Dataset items

☆ ☆ ☆ ☆ ☆

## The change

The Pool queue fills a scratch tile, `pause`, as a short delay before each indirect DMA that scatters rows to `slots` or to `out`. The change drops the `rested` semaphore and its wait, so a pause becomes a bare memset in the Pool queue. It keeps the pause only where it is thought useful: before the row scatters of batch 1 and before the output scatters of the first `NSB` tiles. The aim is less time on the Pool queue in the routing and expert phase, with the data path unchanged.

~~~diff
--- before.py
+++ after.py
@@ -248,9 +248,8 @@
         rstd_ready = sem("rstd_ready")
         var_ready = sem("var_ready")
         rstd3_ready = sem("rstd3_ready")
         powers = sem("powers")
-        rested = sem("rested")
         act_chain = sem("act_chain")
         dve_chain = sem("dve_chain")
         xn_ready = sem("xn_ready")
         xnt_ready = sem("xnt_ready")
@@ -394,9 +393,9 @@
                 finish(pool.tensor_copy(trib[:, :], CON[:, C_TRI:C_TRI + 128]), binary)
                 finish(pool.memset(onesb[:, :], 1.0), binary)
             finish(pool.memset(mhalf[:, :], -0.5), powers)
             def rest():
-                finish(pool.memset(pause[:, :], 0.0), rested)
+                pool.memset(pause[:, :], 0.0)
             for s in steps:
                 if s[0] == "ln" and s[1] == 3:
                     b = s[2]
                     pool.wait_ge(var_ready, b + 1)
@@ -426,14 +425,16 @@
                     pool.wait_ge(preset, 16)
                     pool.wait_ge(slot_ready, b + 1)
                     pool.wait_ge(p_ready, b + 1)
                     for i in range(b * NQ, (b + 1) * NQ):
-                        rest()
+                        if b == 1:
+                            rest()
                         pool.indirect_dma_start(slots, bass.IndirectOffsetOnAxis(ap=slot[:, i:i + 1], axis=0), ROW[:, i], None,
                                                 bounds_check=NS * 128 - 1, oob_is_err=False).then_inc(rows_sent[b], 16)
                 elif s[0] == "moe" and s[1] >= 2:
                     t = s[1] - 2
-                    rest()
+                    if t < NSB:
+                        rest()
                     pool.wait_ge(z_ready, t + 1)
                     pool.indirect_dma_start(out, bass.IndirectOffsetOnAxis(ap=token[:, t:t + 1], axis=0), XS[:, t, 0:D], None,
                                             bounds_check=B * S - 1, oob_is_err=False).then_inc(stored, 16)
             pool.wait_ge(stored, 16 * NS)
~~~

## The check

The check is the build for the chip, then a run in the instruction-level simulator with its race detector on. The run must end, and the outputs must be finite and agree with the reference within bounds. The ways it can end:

☆ ☆ ☆ ☆ ☆

(WHAT IS REQUIRED)
Extract the complete set of records unchanged.

(EXERCISE RESPONSE)
## The change

The Pool queue fills a scratch tile, `pause`, as a short delay before each indirect DMA that scatters rows to `slots` or to `out`. The change drops the `rested` semaphore and its wait, so a pause becomes a bare memset in the Pool queue. It keeps the pause only where it is thought useful: before the row scatters of batch 1 and before the output scatters of the first `NSB` tiles. The aim is less time on the Pool queue in the routing and expert phase, with the data path unchanged.

~~~diff
--- before.py
+++ after.py
@@ -248,9 +248,8 @@
         rstd_ready = sem("rstd_ready")
         var_ready = sem("var_ready")
         rstd3_ready = sem("rstd3_ready")
         powers = sem("powers")
-        rested = sem("rested")
         act_chain = sem("act_chain")
         dve_chain = sem("dve_chain")
         xn_ready = sem("xn_ready")
         xnt_ready = sem("xnt_ready")
@@ -394,9 +393,9 @@
                 finish(pool.tensor_copy(trib[:, :], CON[:, C_TRI:C_TRI + 128]), binary)
                 finish(pool.memset(onesb[:, :], 1.0), binary)
             finish(pool.memset(mhalf[:, :], -0.5), powers)
             def rest():
-                finish(pool.memset(pause[:, :], 0.0), rested)
+                pool.memset(pause[:, :], 0.0)
             for s in steps:
                 if s[0] == "ln" and s[1] == 3:
                     b = s[2]
                     pool.wait_ge(var_ready, b + 1)
@@ -426,14 +425,16 @@
                     pool.wait_ge(preset, 16)
                     pool.wait_ge(slot_ready, b + 1)
                     pool.wait_ge(p_ready, b + 1)
                     for i in range(b * NQ, (b + 1) * NQ):
-                        rest()
+                        if b == 1:
+                            rest()
                         pool.indirect_dma_start(slots, bass.IndirectOffsetOnAxis(ap=slot[:, i:i + 1], axis=0), ROW[:, i], None,
                                                 bounds_check=NS * 128 - 1, oob_is_err=False).then_inc(rows_sent[b], 16)
                 elif s[0] == "moe" and s[1] >= 2:
                     t = s[1] - 2
-                    rest()
+                    if t < NSB:
+                        rest()
                     pool.wait_ge(z_ready, t + 1)
                     pool.indirect_dma_start(out, bass.IndirectOffsetOnAxis(ap=token[:, t:t + 1], axis=0), XS[:, t, 0:D], None,
                                             bounds_check=B * S - 1, oob_is_err=False).then_inc(stored, 16)
             pool.wait_ge(stored, 16 * NS)
~~~

## The check

The check is the build for the chip, then a run in the instruction-level simulator with its race detector on. The run must end, and the outputs must be finite and agree with the reference within bounds. The ways it can end:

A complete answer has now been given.